Certain programming-by-example systems do not animate physically and I refer to these as kinetic-passive systems. Chung et al.’s (2010) OnObject is an example of a kinetic-kinetic-passive system with which the user associates auditory responses to his manipulations. The associated auditory responses are later replayed when the manipulations are repeated. Active Surfaces (Grönvall, Marti, Pollini & Rullo 2006) and StoryRooms (Alborzi et al. 2000; Montemayor, Druin, Chipman, Farber & Guha 2004;
Montemayor et al. 2002) combined with StoryKit (Sherman et al. 2001) objects are two more examples of kinetic-passive systems.

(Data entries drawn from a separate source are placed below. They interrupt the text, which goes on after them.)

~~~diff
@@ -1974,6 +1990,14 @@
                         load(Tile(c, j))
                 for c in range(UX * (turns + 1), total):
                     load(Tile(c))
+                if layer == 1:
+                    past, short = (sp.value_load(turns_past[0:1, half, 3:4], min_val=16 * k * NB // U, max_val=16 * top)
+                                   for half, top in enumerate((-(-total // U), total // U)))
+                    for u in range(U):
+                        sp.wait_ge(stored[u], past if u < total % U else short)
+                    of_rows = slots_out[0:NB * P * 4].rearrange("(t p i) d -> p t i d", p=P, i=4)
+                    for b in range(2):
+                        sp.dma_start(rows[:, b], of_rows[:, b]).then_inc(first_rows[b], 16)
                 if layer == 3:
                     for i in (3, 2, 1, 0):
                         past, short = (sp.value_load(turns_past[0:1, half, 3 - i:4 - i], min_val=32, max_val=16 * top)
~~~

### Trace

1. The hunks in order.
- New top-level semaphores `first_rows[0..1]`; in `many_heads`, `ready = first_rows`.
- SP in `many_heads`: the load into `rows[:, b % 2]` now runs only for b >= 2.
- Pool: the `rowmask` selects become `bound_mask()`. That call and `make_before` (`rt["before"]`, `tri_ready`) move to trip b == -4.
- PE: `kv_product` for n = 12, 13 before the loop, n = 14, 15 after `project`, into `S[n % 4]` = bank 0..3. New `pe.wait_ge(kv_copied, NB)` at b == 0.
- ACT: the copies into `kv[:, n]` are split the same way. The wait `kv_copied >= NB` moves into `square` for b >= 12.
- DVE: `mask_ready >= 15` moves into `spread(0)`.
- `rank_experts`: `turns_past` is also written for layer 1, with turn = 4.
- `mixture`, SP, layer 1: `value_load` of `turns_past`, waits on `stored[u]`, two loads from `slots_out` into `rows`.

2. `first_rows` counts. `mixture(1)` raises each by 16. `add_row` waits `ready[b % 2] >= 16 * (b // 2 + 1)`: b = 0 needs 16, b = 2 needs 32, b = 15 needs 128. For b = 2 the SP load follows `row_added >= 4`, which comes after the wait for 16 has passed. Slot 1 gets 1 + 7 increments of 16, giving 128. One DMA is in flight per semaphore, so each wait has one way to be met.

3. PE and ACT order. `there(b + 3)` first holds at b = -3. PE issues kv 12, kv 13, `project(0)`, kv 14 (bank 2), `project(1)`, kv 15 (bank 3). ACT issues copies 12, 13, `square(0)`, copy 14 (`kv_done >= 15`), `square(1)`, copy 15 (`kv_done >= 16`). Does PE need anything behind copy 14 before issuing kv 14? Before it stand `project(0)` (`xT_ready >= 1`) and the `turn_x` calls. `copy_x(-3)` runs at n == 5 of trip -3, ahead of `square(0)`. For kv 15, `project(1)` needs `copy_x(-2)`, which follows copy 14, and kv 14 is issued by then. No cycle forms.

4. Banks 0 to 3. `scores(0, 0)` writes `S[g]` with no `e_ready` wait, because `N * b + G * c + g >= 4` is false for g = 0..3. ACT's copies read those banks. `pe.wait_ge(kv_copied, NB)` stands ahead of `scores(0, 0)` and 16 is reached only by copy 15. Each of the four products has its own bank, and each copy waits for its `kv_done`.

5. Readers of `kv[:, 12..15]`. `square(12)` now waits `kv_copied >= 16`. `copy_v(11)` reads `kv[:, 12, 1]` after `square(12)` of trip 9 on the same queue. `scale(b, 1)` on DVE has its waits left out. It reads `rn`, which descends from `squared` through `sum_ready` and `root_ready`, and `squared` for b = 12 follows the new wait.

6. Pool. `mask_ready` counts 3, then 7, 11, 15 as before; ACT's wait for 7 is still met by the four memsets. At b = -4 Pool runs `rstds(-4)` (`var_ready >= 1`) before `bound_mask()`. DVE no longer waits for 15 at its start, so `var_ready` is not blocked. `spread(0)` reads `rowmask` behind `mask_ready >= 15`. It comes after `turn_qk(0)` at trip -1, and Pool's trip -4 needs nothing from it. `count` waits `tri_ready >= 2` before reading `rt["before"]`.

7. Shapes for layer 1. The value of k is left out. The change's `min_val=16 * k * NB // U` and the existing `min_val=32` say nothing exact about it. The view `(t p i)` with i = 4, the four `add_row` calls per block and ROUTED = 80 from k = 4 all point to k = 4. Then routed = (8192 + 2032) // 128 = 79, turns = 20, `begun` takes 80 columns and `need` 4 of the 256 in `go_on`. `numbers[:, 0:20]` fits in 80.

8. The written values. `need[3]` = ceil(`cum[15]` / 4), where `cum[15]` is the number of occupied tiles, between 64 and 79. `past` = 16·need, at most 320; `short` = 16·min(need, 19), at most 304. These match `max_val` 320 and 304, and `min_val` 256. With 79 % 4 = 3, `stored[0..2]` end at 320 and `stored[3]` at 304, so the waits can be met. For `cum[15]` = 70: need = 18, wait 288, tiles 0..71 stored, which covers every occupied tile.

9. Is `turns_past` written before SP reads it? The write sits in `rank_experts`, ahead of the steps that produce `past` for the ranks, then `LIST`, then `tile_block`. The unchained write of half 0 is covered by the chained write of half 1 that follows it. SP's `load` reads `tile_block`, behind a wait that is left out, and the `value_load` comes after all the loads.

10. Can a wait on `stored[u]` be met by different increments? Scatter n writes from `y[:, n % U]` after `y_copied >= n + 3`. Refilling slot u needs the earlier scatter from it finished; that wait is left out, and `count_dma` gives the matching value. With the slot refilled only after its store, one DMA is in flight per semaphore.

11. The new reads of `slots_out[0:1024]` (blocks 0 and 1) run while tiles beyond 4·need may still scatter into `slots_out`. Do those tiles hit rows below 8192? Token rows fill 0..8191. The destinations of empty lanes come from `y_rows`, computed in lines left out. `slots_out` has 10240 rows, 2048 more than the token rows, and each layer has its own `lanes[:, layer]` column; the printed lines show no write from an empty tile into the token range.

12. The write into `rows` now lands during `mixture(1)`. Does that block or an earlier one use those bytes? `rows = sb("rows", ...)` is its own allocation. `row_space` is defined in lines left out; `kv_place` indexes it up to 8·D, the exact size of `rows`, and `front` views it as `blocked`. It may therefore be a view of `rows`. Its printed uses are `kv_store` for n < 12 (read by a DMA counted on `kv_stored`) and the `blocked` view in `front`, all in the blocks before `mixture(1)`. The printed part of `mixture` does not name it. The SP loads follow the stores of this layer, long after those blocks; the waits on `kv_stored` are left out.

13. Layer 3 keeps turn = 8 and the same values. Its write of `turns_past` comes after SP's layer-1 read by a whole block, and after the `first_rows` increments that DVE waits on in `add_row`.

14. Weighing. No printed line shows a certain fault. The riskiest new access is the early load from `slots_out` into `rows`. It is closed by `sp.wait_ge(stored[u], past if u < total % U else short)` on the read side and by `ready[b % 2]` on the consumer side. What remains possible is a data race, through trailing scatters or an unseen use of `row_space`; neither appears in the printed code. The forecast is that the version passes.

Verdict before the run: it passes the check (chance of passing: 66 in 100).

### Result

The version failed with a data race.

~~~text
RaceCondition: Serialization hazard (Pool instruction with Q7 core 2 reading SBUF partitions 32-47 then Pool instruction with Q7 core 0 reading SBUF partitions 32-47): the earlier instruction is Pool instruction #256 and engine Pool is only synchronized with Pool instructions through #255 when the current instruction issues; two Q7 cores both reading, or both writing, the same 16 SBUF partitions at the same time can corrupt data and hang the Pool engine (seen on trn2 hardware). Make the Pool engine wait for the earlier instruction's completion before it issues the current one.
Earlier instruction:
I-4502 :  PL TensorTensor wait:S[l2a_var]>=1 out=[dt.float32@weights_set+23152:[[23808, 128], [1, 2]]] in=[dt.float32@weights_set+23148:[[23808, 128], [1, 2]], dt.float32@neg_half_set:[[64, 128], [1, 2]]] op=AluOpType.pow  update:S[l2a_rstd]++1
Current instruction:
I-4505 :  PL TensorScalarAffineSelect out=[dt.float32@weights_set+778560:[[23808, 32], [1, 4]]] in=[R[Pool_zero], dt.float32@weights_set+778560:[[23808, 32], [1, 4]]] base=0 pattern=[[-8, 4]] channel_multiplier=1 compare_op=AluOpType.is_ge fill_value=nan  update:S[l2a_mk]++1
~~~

4.2.3 Conclusion to this section
In this section, I made a distinction between physical and tangible programming by highlighting the differentiating aspects of each: First, physical programming requires a computationally ubiquitous environment whereas in a tangible programming environment this is not a requirement; instead, it is only the tangible object that requires computational abilities. Second, a physical program includes
immovable objects whereas tangible programming objects can be grasped and manipulated by hand.
The following section focusses on existing tangible programming environments. In particular, it distinguishes between those environments in which programming objects are given to the user (Section 4.3.1) and those in which the user designs personally meaningful objects (Section 4.3.2).